Colorado Court of Appeals. Division I
Oct 29, 1987
746 P.2d 565 (Colo. App. 1987)

Summary

In Rogers v. Industrial Claim Appeals Office, 746 P.2d 565 (Colo.App. 1987), the court interpreted § 8-43-404(5)(a) as requiring the employer to tender medical treatment "forthwith upon notice of an injury," or allow the right of selection to pass to the claimant.

Summary of this case from In re Cunningham, W.C. No

Opinion

No. 87CA0534

Decided October 29, 1987.

Review of Order from the Industrial Claim Appeals Office of the State of Colorado

Eldridge, Lindstrom, Wilcox and Ogden, Ralph Ogden, Barbara J. Lindstrom, for Petitioner.

Duane Woodard, Attorney General, Charles B. Howe, Chief Deputy Attorney General, Richard H. Forman, Solicitor General, Michael J. Stiner, Assistant Attorney General, for Respondent Industrial Claim Appeals Office.

Watson, Nathan Bremer, P. C., Anne Smith Myers, for Respondent Safeway Stores, Inc.

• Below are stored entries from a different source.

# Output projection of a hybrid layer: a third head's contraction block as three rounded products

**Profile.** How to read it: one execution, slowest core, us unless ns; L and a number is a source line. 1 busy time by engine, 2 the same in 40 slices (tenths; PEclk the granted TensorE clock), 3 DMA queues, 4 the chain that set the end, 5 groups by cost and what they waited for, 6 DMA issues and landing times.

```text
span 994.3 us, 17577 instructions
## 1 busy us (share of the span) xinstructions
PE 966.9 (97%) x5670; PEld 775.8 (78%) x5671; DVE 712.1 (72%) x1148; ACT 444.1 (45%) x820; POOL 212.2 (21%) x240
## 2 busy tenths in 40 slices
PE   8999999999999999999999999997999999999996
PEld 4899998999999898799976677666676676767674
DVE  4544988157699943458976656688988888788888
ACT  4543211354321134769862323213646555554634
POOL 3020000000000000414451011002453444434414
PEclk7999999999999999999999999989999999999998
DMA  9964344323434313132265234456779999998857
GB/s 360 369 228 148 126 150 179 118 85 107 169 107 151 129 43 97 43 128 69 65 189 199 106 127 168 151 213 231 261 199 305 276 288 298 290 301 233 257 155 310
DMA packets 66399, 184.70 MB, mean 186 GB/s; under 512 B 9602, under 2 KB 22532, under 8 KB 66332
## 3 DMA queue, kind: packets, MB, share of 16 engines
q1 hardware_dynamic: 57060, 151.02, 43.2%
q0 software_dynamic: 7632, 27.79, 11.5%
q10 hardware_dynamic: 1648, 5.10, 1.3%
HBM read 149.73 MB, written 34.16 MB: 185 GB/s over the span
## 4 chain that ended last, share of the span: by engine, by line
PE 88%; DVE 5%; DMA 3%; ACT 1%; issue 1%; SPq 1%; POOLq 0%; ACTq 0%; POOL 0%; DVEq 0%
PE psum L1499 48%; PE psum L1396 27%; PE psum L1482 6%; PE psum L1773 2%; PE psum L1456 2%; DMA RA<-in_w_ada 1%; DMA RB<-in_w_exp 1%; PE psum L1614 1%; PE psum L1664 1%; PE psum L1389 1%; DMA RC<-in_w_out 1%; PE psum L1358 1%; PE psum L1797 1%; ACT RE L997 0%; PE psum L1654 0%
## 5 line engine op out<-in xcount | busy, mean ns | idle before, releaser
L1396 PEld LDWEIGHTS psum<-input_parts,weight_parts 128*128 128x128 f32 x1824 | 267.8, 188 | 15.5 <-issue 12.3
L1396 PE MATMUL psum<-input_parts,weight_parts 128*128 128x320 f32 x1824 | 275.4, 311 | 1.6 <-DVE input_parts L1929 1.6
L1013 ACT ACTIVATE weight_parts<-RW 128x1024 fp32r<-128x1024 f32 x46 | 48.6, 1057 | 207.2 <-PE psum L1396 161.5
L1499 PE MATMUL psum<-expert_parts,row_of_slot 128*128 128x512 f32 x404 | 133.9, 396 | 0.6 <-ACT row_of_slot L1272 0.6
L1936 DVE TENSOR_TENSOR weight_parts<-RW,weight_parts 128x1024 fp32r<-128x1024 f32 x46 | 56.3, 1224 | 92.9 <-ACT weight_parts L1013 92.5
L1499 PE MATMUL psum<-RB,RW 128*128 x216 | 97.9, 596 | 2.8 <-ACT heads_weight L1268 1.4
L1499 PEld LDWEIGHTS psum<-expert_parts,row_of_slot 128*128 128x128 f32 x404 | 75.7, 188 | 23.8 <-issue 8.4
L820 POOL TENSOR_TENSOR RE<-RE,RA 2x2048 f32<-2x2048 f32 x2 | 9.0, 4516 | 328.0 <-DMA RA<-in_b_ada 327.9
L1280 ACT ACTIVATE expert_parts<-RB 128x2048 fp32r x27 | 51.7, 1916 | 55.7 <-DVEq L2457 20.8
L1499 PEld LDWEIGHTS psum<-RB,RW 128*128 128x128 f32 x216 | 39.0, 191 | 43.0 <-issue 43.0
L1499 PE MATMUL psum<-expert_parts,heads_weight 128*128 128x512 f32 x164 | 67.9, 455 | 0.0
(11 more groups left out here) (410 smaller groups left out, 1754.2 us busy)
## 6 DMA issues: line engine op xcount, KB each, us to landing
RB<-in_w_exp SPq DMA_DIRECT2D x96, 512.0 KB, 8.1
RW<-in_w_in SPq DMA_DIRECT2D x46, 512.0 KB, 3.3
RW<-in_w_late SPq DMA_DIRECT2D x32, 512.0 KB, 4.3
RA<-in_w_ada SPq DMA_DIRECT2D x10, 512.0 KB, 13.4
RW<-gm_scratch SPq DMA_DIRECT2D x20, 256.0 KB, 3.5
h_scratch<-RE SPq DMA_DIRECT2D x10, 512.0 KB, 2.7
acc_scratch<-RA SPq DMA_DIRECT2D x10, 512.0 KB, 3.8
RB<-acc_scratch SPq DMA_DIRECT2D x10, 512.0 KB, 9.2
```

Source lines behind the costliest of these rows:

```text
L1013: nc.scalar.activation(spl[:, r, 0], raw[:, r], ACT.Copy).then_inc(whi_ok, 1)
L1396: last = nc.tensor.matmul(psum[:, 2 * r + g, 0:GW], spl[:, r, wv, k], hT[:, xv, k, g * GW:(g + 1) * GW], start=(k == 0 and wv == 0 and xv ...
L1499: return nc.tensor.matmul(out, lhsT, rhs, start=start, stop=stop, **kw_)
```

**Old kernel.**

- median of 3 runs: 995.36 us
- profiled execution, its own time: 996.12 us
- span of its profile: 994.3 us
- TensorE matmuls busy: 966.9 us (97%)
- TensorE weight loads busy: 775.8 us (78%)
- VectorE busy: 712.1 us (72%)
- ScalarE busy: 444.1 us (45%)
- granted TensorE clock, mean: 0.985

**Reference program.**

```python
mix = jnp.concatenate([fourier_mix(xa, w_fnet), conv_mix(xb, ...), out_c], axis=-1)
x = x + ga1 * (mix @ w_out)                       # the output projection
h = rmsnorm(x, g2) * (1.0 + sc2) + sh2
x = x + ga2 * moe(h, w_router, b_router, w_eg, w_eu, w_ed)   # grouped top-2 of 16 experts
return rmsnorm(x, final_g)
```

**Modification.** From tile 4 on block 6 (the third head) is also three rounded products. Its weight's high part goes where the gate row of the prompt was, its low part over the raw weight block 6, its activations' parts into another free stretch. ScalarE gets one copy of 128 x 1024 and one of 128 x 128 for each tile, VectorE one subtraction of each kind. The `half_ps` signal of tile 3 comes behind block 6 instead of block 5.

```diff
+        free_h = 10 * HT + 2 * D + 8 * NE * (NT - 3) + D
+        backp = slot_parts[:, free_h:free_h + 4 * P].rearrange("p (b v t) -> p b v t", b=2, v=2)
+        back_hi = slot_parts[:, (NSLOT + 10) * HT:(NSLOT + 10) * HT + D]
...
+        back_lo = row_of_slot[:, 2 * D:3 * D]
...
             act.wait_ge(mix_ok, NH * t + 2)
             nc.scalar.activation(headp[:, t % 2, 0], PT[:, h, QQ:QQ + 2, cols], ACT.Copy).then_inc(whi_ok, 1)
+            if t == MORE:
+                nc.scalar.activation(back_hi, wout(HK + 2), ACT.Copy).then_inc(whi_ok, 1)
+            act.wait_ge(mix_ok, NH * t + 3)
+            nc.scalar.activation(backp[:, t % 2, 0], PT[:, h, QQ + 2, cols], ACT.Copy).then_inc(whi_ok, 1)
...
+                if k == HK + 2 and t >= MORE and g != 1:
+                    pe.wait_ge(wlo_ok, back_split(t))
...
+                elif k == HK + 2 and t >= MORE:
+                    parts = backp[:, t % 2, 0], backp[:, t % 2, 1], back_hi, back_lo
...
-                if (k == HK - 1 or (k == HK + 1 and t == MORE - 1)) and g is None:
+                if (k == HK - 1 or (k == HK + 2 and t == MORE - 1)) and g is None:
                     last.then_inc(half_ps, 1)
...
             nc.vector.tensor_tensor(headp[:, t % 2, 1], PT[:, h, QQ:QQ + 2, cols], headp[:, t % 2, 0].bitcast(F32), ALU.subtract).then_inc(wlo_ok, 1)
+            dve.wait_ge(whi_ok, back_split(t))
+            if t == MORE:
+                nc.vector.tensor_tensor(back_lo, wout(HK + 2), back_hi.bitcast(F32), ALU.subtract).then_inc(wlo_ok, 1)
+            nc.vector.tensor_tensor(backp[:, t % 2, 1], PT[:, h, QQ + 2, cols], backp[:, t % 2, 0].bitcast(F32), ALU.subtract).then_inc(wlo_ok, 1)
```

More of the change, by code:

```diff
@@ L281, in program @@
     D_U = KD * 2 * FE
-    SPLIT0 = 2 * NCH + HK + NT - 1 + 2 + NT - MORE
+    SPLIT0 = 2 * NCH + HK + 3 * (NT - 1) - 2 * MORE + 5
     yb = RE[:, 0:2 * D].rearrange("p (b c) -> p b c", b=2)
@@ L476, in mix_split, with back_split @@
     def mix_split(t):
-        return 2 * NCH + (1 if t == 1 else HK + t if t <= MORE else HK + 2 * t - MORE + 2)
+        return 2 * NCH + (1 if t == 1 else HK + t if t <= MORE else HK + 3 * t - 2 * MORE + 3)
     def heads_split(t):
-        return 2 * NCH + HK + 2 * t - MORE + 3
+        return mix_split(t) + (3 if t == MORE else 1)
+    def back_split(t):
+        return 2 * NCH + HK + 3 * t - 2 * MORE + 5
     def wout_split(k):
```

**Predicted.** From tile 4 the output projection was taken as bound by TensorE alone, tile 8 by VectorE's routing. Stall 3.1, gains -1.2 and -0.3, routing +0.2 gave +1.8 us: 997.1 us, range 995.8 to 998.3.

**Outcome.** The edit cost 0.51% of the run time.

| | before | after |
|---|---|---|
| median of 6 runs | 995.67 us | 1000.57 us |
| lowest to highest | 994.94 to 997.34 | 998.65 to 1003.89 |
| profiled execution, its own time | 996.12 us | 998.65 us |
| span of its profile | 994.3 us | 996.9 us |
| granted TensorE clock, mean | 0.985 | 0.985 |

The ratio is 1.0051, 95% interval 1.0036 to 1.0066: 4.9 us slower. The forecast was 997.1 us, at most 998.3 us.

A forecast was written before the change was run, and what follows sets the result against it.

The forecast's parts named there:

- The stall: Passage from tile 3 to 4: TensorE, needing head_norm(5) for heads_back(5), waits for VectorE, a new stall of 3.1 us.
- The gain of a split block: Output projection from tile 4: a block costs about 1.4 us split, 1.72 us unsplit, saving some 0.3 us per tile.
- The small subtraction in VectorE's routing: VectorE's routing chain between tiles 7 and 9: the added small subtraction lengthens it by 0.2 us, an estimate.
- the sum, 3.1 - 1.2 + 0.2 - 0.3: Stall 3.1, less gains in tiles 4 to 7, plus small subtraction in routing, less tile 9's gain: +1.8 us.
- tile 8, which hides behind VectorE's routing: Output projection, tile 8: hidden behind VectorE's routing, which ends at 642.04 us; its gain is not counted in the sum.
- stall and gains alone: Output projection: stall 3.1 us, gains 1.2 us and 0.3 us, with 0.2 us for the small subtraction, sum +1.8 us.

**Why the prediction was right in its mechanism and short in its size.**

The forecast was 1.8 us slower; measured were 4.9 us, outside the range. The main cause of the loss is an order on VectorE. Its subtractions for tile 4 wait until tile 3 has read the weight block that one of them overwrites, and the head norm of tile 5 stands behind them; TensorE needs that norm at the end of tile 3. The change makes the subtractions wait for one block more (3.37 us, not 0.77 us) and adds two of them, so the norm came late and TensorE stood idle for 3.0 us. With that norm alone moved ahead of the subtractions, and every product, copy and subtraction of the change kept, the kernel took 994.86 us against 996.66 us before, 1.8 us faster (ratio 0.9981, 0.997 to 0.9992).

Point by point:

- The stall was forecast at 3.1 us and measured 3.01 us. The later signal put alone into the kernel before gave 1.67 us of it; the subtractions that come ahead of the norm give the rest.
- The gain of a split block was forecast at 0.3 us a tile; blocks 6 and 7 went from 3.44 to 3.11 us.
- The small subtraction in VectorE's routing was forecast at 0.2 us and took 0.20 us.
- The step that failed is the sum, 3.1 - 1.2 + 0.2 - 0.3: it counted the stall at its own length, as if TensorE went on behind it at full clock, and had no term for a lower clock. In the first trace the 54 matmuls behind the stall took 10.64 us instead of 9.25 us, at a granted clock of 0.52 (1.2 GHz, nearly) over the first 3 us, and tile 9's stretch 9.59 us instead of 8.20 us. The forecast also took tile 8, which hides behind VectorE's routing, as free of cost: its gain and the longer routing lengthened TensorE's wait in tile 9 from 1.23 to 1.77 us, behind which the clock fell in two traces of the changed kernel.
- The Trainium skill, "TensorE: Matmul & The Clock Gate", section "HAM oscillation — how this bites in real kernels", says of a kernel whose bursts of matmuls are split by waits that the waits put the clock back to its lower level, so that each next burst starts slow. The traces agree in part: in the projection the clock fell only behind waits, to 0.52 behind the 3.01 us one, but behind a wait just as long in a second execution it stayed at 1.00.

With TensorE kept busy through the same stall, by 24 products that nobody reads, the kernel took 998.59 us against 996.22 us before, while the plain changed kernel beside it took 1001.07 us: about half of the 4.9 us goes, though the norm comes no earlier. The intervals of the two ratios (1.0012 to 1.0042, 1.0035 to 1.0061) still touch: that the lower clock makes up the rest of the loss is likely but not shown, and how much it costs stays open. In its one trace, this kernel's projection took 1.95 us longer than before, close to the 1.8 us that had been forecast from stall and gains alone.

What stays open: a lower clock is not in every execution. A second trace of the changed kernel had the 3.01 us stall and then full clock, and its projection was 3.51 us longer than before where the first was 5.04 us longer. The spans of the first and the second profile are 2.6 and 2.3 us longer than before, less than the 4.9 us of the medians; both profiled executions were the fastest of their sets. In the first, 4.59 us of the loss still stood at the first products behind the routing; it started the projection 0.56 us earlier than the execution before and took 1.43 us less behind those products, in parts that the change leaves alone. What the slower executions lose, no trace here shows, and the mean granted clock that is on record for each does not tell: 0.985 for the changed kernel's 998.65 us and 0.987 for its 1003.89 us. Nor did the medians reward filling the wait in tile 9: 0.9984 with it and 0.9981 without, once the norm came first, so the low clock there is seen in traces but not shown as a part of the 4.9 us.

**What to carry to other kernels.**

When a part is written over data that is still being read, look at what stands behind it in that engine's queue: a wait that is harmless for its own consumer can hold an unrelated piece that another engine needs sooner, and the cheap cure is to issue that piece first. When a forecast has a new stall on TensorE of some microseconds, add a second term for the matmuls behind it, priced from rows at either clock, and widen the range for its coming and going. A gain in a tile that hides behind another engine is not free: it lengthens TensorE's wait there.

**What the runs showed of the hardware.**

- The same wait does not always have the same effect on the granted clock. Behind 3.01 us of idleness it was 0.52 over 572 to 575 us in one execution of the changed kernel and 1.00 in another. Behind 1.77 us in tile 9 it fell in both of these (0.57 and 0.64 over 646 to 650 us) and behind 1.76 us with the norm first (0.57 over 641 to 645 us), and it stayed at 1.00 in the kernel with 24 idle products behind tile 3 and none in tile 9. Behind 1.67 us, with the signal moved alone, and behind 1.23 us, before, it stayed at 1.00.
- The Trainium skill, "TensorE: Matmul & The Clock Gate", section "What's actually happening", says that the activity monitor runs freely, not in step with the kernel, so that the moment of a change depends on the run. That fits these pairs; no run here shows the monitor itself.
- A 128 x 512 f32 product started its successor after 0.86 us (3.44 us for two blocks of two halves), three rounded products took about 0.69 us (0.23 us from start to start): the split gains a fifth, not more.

Roberta L. Rogers (claimant) seeks review of a final order of the Industrial Claim Appeals Office (Panel) which denied her claim for medical and permanent partial disability benefits. We set aside the order insofar as it denied her medical benefits, but otherwise affirm.

I.

Claimant sustained an injury to her back on August 16, 1984, and reported it to her manager the next day. The manager advised claimant that it was "too late" to report the injury and did not tender medical treatment. Thereafter, claimant consulted her union steward and was advised to file a formal report of the accident despite the manager's position. Claimant did so on August 20 and, at that time, also advised the manager that she had an appointment the next day with her physician. The manager told claimant that she was authorized to seek treatment only at the employer's clinic. Claimant disregarded this admonition and consulted her own physician for seven months.

Safeway denied liability for claimant's self-directed medical treatment and a hearing was held. The hearing officer and Panel concluded that, because Safeway advised claimant before her scheduled appointment with her own physician that she was authorized to be treated only by its clinic, the medical expenses incurred at claimant's behest were unauthorized. We disagree with this conclusion.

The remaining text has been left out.